## AIM OF THE TASK
Give the number of lines in the listing that contain "sits", with no other words.

## EXCERPTED RECORDS
======

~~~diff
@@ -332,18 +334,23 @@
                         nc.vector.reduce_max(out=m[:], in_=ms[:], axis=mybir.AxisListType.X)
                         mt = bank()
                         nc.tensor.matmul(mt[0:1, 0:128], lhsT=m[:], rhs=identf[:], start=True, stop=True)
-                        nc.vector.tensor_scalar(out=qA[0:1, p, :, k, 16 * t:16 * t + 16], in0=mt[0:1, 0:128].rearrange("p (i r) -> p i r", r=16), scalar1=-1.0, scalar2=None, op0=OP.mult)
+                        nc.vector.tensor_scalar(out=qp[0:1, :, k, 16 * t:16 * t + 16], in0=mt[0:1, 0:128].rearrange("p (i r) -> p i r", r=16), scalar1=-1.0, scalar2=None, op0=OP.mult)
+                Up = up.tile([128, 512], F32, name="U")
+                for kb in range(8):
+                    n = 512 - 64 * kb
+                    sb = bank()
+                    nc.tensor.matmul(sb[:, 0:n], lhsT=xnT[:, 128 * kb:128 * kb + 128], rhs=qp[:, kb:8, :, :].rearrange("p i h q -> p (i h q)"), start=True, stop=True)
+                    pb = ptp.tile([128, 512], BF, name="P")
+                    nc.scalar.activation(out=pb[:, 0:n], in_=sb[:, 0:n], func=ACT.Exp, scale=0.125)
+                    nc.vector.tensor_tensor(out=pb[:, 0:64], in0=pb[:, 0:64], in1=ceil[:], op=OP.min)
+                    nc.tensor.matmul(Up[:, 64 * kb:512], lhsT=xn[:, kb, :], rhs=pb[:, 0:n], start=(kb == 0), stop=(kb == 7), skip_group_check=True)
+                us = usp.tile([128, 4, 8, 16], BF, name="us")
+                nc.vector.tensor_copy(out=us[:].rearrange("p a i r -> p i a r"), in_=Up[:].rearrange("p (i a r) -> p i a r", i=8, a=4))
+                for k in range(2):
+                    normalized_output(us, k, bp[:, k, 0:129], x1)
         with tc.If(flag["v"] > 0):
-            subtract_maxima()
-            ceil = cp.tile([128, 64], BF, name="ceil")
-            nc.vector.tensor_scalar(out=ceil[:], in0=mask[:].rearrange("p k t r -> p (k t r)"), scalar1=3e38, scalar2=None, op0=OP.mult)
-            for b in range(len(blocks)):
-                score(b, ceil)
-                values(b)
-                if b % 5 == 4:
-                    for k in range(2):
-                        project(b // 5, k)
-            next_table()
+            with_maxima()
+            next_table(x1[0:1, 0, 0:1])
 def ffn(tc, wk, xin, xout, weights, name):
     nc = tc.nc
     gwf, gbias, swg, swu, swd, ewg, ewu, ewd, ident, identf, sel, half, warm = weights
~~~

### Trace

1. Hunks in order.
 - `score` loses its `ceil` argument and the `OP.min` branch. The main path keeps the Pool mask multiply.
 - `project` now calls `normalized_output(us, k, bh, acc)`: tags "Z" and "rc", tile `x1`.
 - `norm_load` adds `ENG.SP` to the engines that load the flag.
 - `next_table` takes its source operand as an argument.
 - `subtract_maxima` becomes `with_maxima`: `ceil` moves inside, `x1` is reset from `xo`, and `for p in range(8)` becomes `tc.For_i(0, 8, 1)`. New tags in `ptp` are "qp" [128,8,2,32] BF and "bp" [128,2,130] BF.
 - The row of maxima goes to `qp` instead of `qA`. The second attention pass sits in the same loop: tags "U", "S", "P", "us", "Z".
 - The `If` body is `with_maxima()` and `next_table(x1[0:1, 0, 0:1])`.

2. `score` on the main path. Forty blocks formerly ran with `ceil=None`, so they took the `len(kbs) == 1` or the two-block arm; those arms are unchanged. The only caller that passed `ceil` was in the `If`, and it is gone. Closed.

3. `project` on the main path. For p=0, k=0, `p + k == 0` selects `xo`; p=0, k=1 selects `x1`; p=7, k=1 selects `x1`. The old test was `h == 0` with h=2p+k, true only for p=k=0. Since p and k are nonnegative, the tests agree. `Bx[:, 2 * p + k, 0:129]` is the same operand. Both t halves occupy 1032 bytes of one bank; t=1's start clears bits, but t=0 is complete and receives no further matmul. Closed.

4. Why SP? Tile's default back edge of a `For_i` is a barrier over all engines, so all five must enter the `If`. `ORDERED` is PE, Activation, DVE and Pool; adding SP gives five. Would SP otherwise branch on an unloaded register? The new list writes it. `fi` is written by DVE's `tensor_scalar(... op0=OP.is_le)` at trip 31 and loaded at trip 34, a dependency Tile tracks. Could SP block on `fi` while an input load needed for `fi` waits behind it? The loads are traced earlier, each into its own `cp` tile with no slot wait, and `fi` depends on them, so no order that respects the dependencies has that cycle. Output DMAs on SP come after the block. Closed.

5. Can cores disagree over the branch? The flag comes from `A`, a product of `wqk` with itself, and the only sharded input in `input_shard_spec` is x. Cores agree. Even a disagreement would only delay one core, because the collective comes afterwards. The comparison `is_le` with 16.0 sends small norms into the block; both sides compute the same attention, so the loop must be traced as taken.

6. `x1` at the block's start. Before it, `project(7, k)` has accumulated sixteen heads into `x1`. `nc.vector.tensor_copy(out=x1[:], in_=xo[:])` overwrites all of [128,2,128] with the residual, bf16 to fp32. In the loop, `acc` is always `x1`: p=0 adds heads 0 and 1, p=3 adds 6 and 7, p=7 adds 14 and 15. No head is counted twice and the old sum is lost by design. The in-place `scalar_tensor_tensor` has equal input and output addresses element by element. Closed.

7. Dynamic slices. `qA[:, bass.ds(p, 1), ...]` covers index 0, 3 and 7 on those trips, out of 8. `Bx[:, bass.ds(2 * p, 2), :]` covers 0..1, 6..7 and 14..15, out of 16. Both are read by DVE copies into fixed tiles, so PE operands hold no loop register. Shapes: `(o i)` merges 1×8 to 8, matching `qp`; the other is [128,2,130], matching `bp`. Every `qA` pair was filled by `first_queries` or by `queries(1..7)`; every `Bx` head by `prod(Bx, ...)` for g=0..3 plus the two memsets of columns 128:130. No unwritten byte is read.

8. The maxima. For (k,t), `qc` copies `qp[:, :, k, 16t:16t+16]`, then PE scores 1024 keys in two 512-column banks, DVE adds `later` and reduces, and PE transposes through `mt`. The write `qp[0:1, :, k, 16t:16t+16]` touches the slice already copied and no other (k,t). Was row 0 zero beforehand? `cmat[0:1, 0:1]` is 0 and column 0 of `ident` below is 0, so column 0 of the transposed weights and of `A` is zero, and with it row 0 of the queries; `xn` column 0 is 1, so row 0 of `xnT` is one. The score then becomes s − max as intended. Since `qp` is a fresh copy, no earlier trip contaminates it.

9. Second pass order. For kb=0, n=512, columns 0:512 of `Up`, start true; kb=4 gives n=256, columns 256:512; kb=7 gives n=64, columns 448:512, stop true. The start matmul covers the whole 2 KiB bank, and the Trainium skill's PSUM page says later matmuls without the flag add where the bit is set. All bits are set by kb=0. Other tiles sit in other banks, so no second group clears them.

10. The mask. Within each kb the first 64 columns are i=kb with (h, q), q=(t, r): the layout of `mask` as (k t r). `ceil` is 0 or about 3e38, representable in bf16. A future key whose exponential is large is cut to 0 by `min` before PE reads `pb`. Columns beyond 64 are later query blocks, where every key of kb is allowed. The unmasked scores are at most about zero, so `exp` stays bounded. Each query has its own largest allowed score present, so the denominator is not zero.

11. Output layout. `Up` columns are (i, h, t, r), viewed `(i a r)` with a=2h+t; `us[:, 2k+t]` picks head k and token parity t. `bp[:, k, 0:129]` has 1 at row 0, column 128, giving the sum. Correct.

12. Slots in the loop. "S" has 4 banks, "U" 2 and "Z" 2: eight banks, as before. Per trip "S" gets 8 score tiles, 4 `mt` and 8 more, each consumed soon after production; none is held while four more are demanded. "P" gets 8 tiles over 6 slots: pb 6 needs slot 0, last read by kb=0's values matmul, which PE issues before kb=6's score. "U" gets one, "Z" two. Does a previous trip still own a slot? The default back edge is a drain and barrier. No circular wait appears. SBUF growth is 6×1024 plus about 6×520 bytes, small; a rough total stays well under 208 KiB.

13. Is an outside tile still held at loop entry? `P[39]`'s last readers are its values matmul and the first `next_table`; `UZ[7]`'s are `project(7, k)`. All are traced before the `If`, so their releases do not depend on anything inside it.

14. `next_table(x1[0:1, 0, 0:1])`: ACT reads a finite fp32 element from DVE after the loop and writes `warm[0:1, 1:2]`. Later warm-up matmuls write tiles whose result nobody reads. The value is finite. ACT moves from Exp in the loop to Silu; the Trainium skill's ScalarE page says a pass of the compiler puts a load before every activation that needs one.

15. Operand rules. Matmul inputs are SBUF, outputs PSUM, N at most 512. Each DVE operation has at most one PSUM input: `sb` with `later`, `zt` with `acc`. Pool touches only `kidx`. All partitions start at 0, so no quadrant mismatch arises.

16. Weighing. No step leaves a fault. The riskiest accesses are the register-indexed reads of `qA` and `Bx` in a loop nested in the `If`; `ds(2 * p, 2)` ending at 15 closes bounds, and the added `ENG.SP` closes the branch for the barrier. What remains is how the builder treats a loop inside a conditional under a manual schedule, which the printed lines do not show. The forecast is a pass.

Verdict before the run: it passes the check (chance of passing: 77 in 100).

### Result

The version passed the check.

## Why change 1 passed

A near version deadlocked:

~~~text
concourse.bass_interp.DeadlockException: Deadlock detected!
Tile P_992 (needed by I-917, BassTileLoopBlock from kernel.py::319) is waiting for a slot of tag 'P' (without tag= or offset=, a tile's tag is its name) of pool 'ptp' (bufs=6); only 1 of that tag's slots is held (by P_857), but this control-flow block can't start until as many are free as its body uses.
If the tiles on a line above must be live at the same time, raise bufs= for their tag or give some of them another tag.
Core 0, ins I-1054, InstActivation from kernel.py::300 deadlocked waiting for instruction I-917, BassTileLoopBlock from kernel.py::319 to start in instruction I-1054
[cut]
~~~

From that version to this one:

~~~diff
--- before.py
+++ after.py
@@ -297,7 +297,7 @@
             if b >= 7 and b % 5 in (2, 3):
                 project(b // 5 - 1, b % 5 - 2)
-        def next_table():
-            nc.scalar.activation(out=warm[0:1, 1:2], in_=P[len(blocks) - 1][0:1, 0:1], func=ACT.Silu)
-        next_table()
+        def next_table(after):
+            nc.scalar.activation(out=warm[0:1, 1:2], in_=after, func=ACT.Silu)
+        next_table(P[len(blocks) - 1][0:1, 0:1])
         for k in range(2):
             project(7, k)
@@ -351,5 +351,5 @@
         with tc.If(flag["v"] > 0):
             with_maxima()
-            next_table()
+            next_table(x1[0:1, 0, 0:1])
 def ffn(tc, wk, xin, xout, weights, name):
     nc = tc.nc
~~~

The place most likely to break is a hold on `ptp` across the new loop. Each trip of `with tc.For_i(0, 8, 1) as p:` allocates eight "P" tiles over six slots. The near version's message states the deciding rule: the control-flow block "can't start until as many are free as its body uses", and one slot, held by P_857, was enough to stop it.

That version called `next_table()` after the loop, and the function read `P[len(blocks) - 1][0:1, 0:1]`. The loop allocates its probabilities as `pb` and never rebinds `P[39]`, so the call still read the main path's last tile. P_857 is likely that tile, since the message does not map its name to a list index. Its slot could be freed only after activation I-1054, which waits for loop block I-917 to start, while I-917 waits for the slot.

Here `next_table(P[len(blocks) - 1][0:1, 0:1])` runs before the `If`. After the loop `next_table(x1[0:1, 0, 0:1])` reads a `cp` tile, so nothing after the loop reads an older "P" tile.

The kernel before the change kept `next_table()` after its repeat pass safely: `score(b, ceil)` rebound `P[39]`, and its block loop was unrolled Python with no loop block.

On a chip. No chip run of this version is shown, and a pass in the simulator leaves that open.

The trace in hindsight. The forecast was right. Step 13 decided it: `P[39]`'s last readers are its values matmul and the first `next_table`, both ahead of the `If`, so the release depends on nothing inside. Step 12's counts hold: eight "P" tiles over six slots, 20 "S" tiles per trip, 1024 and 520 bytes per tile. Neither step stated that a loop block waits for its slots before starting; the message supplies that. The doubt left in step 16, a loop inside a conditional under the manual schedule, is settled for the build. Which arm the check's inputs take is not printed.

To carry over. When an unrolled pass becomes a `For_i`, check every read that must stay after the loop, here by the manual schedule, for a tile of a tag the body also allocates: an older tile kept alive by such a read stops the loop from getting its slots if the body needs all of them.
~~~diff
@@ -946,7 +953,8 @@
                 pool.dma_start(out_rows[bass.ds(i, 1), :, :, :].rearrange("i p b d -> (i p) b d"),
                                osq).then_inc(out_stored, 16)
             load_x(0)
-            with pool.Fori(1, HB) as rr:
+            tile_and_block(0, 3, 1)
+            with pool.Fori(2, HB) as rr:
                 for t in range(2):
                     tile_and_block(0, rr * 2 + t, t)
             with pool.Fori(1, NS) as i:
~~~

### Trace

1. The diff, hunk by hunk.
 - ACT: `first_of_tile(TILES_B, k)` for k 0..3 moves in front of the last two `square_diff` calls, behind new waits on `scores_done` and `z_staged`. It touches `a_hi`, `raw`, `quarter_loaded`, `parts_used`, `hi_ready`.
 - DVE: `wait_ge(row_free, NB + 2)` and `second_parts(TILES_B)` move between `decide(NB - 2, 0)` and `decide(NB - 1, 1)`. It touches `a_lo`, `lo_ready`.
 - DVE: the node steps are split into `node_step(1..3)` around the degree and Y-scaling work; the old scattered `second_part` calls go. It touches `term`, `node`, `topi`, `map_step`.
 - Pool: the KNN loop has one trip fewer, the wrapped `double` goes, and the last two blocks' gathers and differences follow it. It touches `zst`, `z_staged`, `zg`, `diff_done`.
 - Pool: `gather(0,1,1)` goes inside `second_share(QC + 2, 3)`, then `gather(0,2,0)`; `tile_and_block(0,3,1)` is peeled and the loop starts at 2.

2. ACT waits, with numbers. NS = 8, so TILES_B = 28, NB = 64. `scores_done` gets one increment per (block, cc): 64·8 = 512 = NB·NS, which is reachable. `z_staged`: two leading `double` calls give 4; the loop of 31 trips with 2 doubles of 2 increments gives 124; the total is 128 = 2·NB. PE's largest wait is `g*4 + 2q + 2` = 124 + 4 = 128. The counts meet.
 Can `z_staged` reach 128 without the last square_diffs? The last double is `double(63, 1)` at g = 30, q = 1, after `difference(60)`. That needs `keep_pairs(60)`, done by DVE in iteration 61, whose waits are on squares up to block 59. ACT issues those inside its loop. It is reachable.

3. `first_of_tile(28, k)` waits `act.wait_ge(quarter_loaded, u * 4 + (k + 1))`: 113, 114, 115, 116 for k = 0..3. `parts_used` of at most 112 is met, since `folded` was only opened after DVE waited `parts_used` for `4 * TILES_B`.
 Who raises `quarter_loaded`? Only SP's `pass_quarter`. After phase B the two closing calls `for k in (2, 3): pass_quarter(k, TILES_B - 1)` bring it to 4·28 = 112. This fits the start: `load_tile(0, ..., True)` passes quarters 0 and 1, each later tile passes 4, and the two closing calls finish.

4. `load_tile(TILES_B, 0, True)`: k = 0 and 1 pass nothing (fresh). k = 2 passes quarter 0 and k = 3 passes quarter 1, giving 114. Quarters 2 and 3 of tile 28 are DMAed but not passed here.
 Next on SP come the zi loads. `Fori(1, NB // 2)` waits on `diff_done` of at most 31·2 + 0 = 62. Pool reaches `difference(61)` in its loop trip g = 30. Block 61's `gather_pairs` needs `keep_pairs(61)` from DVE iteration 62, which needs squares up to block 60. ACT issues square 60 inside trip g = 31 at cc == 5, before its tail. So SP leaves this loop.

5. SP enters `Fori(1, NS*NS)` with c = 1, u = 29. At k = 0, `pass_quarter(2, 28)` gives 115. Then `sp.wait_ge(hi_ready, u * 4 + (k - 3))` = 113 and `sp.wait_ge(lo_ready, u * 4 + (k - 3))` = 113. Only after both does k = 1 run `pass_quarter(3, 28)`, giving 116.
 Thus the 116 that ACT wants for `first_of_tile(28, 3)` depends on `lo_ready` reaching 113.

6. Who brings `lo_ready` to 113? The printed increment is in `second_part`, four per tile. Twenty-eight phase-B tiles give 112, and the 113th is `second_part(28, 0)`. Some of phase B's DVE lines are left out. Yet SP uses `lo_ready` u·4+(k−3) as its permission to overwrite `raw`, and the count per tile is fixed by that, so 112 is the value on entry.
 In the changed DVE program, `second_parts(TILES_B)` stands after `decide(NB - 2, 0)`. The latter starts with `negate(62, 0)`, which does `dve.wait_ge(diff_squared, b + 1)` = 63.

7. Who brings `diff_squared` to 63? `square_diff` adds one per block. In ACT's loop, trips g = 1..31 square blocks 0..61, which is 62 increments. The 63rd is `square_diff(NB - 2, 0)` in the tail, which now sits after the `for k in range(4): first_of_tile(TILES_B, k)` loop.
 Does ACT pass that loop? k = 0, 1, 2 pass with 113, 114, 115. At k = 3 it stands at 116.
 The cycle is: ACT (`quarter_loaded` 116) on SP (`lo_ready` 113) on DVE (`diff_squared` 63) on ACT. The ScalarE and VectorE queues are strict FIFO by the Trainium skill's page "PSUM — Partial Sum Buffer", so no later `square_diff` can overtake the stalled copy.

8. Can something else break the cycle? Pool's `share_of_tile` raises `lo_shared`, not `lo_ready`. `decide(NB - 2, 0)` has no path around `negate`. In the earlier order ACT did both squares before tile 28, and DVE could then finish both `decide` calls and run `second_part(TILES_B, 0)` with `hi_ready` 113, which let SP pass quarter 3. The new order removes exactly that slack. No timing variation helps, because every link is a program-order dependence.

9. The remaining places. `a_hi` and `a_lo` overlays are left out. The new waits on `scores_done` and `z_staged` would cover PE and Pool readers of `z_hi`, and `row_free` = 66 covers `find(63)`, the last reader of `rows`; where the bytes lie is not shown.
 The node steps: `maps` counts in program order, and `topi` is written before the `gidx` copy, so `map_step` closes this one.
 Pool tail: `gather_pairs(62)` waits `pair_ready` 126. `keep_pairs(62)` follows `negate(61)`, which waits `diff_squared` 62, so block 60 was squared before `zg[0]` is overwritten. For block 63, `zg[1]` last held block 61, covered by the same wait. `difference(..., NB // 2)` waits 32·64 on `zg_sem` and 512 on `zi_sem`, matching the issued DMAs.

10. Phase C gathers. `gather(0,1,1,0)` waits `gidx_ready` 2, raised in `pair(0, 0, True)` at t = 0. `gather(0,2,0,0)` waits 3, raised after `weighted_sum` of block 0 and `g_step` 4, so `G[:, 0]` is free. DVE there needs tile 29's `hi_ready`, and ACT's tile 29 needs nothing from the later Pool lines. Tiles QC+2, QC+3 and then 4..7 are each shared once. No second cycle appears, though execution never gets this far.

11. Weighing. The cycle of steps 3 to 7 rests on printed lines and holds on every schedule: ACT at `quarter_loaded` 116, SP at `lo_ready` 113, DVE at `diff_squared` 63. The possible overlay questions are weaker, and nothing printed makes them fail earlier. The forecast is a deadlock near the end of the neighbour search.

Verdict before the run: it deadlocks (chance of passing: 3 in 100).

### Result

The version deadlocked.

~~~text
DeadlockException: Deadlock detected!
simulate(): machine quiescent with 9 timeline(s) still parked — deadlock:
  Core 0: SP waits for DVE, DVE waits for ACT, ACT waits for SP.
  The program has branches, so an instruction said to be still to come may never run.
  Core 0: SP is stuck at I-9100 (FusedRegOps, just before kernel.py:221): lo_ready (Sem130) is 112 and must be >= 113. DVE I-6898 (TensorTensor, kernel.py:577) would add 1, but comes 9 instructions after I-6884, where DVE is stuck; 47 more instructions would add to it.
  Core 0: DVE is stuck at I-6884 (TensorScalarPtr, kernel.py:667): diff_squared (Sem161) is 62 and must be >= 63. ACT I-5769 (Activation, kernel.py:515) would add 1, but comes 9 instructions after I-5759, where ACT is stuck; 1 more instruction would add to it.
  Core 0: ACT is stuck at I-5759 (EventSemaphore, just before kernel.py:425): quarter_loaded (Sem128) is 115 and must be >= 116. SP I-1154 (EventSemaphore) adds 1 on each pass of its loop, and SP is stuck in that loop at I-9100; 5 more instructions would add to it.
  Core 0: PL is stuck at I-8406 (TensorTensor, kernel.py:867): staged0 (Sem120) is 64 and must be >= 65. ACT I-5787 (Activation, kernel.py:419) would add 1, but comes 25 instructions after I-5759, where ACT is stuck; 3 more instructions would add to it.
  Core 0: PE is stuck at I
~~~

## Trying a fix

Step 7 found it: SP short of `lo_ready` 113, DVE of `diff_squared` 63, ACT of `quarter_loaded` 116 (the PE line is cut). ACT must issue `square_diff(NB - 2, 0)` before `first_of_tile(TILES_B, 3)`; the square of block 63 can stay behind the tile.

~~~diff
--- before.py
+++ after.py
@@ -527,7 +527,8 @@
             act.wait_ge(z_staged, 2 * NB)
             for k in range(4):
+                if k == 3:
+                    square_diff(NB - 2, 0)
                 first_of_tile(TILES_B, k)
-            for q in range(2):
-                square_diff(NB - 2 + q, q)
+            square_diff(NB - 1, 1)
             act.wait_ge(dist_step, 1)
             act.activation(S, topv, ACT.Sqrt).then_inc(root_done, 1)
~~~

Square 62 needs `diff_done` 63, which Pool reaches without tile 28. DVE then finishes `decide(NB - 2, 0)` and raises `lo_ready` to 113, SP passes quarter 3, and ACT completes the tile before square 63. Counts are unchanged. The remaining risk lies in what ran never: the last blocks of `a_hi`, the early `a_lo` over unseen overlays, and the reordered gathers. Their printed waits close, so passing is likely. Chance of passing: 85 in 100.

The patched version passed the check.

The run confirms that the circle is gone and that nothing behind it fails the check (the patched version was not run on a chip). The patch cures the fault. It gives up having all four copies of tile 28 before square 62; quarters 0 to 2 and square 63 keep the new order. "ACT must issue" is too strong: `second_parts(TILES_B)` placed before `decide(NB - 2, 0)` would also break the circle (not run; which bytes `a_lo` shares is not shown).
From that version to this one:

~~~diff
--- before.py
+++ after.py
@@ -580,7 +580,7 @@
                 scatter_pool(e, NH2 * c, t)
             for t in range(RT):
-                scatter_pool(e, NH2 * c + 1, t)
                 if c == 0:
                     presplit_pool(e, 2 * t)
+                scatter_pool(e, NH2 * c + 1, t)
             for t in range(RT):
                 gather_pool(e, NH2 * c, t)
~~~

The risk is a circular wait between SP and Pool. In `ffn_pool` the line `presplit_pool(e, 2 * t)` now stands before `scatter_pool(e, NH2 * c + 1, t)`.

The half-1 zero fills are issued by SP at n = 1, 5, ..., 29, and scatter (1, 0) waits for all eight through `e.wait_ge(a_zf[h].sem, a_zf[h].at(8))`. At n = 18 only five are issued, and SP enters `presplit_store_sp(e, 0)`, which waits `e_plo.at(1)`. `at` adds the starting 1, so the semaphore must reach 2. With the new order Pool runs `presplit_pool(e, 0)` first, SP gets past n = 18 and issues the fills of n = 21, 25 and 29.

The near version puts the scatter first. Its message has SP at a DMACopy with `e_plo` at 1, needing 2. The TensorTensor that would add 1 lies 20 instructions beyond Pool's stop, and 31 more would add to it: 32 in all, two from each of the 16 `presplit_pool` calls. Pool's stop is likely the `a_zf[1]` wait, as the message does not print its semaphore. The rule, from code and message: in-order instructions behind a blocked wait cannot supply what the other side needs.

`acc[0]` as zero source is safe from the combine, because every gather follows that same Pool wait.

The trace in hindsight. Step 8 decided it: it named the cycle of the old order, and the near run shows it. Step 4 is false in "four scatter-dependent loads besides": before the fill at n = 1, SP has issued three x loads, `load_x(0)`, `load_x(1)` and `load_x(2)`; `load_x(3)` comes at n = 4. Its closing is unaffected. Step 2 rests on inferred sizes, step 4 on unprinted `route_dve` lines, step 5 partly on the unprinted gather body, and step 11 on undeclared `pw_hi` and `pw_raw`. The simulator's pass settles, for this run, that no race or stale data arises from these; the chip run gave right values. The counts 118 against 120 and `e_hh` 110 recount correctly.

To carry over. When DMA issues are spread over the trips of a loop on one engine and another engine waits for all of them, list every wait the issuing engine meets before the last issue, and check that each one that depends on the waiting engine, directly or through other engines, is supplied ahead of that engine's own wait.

======

## RESULT BELOW
2